To validate the kinetic simulations, the change in the average size of NbC upon heating was examined using interrupted quenching at 1060, 1160 and 1260°C, respectively. Representative HAADF-STEM images for the precipitation size analysis are shown in Figs. 4(a), 4(b) and the results are summarised in Table 2. A comparison between the calculated and measured mean sizes in Fig. 4(c) shows reasonable agreement, and confirms that NbC dissolution at the heat rate used deviates significantly from that expected under equilibrium conditions. Also Figs. 4(d), 4(e) represent the measured and calculated normalized size distributions of NbC. There is good agreement for 1060°C but the measured distribution for 1160°C falls short of that calculated. This is also reflected in the fact that the average size measured for 1160°C is less than that predicted (Fig. 4(c)). The probable reason for this is that the distribution and average size changes rapidly, as shown in Fig. 4(c), once the temperature exceeds 1060°C, so that small errors in temperature or homogeneity can have a large effect on the nature of the NbC.
TEM micrographs showing undissolved NbC (a) at 1060°C and (b) 1160°C. (c) Comparison between calculated and observed radius of NbC upon heating. Arrow indicates the equilibrium temperature for complete dissolution of NbC in the investigated alloy. Comparison between observed and simulated size distribution (d) at 1060°C and (e) 1160°C.

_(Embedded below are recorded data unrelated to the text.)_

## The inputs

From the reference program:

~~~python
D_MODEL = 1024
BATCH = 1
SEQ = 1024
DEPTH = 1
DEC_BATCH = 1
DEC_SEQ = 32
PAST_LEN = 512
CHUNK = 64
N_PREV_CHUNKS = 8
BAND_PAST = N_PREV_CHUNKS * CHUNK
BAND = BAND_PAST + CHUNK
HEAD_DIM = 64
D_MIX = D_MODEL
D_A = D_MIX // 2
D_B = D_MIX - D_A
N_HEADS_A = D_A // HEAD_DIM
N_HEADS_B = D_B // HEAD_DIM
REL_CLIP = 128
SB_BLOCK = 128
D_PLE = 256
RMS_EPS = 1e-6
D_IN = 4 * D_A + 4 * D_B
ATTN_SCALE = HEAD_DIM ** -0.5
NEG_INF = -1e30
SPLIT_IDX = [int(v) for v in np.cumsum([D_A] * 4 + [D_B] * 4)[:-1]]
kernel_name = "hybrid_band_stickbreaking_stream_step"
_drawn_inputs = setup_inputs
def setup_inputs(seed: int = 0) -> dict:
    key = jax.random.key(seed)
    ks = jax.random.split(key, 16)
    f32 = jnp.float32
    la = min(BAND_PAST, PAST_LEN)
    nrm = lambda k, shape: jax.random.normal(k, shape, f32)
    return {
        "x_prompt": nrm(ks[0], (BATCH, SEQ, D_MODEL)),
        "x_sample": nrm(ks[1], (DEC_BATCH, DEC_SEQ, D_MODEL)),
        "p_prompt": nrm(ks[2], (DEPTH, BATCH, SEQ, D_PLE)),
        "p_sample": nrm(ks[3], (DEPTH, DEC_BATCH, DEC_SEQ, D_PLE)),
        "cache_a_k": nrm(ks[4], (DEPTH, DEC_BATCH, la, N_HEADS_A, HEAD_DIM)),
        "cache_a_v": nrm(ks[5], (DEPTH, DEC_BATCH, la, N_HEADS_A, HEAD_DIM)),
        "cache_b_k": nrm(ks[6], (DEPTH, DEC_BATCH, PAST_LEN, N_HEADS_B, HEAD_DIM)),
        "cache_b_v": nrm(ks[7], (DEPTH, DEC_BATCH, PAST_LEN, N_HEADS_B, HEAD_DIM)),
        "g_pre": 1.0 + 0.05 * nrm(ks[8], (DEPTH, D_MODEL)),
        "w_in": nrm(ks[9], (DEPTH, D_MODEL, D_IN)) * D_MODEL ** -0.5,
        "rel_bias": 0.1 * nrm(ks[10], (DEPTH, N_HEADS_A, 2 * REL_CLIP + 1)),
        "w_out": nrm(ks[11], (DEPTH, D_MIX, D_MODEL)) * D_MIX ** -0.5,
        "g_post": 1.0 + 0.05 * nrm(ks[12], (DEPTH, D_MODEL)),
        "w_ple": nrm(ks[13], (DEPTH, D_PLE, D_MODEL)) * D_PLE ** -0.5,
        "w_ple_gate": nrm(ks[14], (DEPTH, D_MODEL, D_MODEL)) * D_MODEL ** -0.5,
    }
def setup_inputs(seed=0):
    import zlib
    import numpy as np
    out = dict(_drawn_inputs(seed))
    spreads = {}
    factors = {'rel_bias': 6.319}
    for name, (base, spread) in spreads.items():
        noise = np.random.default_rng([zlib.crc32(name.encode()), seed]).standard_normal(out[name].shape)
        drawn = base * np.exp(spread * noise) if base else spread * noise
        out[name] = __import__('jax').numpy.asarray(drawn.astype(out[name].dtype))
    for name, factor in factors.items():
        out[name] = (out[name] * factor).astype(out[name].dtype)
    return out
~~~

| 1060°C | 1160°C | 1260°C | |
|---|---|---|---|
| Average radius (nm) | 12.4 ± 3.7 | 5.8 ± 1.6 | – |
| Number of precipitates | 212 | 31 | 0 |
The results shown in Fig. 5 where calculations have been conducted as a function of heating rate are interesting. Naturally, the temperature at which dissolution is complete is reduced as the heating rate becomes slower, but it is also important to note that in the case of the slowest of heating rates studied, 0.0013°C s−1, substantial coarsening sets in at high temperatures, which is confirmed by experimental observation. It is possible that this could lead to a heterogeneous distribution of NbC if the dissolution process is incomplete.

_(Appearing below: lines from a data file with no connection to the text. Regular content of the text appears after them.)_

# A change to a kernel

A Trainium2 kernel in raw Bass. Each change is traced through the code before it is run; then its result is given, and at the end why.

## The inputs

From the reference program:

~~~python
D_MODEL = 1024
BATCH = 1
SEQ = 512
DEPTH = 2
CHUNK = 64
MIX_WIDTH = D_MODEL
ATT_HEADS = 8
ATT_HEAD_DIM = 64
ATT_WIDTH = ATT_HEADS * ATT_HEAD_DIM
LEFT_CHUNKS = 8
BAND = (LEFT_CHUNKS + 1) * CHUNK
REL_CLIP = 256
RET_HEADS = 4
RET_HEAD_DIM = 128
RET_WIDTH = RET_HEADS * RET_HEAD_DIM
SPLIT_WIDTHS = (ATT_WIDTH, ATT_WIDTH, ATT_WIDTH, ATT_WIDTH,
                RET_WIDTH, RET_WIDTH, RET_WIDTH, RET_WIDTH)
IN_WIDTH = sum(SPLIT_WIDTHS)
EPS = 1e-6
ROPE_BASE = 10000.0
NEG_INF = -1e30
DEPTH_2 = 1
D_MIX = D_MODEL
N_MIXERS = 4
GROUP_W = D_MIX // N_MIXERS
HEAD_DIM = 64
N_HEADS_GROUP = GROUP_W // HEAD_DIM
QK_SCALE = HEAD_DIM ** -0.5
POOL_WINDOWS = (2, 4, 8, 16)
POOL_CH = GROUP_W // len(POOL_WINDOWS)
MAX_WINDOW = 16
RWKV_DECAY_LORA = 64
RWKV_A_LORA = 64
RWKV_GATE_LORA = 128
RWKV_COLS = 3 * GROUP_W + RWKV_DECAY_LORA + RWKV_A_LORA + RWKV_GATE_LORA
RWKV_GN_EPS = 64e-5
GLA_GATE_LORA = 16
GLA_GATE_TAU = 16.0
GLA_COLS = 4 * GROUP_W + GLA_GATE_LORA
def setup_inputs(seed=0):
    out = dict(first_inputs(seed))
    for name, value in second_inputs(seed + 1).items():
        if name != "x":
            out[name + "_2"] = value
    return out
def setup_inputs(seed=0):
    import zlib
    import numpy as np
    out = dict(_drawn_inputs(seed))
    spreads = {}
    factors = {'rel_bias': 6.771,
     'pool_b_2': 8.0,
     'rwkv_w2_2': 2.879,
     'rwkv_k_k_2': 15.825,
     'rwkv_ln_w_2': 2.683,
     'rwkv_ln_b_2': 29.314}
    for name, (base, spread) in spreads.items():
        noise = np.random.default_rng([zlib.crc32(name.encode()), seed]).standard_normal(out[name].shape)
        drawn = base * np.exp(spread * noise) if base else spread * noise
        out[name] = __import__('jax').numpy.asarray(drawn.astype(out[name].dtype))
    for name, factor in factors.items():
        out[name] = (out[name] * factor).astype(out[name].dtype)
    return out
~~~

Influence of heating rate on the dissolution behaviour of NbC. (a) mean radius and (b) fraction of NbC. The open symbol in (a) represents the observed average radius at 1170°C at heating rate of 0.0013°C/s.

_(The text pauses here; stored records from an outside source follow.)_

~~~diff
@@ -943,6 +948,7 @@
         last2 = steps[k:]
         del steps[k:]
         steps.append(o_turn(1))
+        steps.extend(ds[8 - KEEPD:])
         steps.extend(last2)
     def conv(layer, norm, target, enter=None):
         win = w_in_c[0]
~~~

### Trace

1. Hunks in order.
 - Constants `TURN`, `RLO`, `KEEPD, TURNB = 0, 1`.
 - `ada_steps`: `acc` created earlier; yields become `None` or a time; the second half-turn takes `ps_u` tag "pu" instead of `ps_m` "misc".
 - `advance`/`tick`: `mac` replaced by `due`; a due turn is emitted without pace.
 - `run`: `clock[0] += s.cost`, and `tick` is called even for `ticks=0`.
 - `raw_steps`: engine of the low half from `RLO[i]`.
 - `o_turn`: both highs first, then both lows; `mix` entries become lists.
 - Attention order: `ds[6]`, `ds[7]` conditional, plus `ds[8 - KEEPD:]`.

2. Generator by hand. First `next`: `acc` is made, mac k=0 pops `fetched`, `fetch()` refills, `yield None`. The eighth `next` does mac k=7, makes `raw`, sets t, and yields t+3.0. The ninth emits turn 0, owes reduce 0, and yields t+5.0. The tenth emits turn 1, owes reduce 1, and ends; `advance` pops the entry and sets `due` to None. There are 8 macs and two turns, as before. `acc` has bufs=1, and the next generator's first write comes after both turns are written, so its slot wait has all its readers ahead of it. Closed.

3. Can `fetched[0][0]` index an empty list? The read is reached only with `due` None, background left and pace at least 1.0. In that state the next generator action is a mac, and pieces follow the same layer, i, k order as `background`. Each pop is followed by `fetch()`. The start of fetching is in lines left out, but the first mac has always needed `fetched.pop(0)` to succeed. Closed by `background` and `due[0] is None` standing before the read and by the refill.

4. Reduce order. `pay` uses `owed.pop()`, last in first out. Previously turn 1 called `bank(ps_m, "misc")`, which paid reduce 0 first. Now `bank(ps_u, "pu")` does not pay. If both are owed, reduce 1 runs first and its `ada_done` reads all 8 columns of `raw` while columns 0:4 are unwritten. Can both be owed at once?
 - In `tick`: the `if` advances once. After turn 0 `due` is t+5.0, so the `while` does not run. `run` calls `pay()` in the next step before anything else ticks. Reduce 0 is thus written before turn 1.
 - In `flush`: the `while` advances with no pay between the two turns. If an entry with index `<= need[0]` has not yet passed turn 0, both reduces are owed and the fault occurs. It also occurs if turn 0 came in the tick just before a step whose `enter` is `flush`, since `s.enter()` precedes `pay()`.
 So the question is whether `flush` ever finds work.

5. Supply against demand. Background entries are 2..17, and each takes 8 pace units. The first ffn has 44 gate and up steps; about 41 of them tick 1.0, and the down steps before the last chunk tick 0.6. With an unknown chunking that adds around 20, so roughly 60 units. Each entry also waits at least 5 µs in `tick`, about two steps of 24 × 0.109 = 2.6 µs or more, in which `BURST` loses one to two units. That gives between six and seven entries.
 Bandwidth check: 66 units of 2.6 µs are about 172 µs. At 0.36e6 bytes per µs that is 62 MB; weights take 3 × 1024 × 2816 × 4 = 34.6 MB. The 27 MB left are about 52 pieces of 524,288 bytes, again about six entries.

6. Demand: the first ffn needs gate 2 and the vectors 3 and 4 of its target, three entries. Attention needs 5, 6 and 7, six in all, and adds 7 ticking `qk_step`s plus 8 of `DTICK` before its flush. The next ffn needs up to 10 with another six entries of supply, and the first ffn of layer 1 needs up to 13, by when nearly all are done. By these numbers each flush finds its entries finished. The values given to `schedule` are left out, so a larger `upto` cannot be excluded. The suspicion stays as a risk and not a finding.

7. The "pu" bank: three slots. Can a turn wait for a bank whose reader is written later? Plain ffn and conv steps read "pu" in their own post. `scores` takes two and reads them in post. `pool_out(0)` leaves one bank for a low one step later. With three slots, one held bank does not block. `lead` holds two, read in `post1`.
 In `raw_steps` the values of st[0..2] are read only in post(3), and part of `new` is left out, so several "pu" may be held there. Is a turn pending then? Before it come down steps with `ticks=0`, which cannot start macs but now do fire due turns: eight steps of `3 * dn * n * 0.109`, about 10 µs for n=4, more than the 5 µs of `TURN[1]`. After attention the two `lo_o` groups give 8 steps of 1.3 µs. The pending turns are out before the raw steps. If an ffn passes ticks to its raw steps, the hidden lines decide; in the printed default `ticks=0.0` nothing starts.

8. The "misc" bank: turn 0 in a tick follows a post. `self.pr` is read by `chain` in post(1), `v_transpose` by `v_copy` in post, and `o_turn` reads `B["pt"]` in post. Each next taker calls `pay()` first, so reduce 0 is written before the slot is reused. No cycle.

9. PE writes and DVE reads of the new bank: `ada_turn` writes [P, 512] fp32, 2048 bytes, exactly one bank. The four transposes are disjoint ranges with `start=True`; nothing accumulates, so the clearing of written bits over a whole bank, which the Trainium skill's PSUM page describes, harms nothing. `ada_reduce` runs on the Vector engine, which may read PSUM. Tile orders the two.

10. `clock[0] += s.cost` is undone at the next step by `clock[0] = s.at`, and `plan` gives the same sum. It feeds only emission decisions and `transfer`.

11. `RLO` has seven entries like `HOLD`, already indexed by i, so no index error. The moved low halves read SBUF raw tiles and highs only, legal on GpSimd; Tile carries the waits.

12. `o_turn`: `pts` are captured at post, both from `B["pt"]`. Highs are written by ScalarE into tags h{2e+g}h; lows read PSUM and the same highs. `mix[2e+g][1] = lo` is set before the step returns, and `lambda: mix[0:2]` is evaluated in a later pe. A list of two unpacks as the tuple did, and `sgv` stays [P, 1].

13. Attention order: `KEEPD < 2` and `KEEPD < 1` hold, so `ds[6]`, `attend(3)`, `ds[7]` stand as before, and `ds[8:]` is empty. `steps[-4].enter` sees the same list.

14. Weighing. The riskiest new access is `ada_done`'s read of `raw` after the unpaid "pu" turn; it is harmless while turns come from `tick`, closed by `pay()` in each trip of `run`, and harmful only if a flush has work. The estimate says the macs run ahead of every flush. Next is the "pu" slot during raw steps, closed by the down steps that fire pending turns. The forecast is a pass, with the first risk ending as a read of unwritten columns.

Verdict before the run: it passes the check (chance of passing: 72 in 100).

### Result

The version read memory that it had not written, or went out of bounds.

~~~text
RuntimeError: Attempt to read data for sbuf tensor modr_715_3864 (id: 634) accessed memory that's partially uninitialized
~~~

The dissolution behaviour of NbC in slab during reheating process is investigated both experimentally and using simulations that have as an input, the experimentally measured initial NbC precipitate size distribution. For a heating rate of 0.13°C s−1, which is typical during slab reheating, the following conclusions can be reached:
(1) The kinetics of dissolution limit the amount of NbC that dissolves less than expected from equilibrium. The kinetic calculation reliably predicts the dissolution kinetics, which is confirmed by microstructural observation using interrupted quenching. It indicates the kinetic consideration is critical for quantitative evaluation of dissolution behavior of NbC during reheating, which is important for the microstructure optimization in subsequent hot-rolling.
(2) Using much slower heating rates has the disadvantage that there is substantial particle coarsening below the temperature at which the volume fraction of NbC becomes zero. This may in some circumstances lead to a small number density of particularly coarse particles surviving in the steel before the hot-rolling process, with potential consequences on the properties of the rolled product.
The authors are grateful to POSCO for support through Steel Innovation Programme.